SHOW SERIES extremely slow and unacceptable on bigger DB

Same behavior on all 1.3 and 1.4.

On 1.4 we have simple info about DB cardinality:

cardinality estimation
----------------------
1856641

taking show series on this DB

show series  limit 1 offset 0 

shows 1 series as we expect but after almost 30 seconds !!!

real	0m29.573s
user	0m0.009s
sys	    0m0.007s

for

> show series  limit 100 offset 10

real	0m31.508s
user	0m0.000s
sys	    0m0.010s

for

show series limit 10000 offset 10

real	0m35.080s
user	0m0.148s
sys	    0m0.063s

Always more than 30 second

We have other DB with more tags and it takes even 7 minutes to get 1 series from a schema which is totally inefficient.

It is no different how big limit we take, it is always building whole series list on the backend?

Is there any way to improve metadata queries in influxdb, cache, some configuration improvements?

1 Like

This is still a problem in the latest version 1.5.2.

My query “show series limit 1” ran for a about 15 minutes and caused massive amounts of memory allocation (a few GB) on each server in the cluster sequentially.

The result was the first metric name (alphabetically), so I assume it does sort internally, which is implemented utterly inefficiently. InfluxData need to seriously invest in searches of distributed indicies by implementing sort on top of sorted streams pulled from each node, where each stream is jitted without memory allocation, hitting appropriate persistent index.

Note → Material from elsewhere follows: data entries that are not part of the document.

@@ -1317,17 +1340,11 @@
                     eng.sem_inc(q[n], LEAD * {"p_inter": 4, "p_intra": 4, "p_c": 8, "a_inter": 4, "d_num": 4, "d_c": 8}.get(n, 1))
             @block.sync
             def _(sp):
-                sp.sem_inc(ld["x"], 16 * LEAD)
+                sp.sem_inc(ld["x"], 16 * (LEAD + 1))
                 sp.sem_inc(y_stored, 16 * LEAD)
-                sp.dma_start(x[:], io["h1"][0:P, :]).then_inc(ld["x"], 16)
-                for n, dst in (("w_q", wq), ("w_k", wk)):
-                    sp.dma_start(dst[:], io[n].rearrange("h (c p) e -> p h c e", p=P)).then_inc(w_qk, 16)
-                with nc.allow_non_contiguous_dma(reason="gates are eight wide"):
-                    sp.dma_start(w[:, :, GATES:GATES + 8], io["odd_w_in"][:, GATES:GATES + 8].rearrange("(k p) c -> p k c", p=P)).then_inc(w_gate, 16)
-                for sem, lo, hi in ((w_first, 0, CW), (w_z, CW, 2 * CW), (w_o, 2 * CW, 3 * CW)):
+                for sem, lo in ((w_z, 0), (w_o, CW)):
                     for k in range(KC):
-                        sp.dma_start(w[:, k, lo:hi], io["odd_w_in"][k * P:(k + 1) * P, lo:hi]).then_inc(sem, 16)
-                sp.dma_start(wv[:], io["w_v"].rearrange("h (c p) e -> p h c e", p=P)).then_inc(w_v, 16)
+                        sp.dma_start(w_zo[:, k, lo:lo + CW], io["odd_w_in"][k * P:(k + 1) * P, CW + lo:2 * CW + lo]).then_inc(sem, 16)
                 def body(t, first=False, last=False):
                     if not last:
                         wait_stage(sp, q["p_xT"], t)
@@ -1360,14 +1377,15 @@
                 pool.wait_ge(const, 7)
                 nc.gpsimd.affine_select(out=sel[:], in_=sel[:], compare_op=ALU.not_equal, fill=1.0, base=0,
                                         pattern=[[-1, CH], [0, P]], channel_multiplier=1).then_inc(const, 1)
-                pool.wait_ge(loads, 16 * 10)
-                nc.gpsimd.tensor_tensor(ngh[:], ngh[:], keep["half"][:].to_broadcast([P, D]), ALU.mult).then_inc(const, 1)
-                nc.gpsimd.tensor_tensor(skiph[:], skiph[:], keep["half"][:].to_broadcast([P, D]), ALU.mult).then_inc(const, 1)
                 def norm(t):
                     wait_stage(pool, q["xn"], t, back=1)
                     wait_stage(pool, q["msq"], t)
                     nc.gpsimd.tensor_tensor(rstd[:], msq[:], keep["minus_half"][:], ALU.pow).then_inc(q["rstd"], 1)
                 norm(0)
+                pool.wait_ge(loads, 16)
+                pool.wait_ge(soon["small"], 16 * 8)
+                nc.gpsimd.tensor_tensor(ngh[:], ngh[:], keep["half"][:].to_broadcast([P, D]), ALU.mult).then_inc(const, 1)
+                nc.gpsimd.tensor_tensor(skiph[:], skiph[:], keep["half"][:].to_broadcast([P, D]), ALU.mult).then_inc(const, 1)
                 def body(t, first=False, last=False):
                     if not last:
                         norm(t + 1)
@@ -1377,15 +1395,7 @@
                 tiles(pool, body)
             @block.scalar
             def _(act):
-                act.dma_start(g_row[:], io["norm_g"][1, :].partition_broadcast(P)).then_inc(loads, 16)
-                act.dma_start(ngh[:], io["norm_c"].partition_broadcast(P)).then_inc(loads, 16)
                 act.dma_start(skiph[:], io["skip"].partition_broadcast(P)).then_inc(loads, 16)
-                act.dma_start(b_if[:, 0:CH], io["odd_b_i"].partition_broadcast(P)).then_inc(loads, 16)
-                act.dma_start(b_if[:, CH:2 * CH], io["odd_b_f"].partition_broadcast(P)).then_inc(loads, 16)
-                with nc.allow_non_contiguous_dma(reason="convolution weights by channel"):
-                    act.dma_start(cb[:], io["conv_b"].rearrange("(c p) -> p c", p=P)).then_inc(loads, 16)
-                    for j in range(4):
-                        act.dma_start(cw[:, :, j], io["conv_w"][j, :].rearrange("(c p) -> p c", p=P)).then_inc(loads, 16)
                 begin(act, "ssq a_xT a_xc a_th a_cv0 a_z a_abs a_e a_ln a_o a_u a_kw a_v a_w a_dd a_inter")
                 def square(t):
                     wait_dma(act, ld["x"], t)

The same problem exists for other types of metadata queries, such as find metric starting with for tag=value.
They run for about 1 hour, when user would expect milliseconds, because Grafana makes these requests for type-ahead. Unacceptable! (Interesting, that the queries eventually do succeed and type-ahead is suggested, but I guess users would be a little inpatient if finding/typing the measurement takes a few days.)

I am not sure if this is only problem in the clustered version, because I didn’t previously see it in a single-node Dev instance. If that’s the case, why would we want to pay for clustering and may scale back to a single VM or shard data manually?

Any advice on how to overcome this issue would be greatly appreciated.
My best ideas right now is (1) to test the same on a single VM and see if clustering is the problem, (2) limit amounts of historical data (on single-node VM) to 1 day and (3) split data to multiple retention policy (or databases).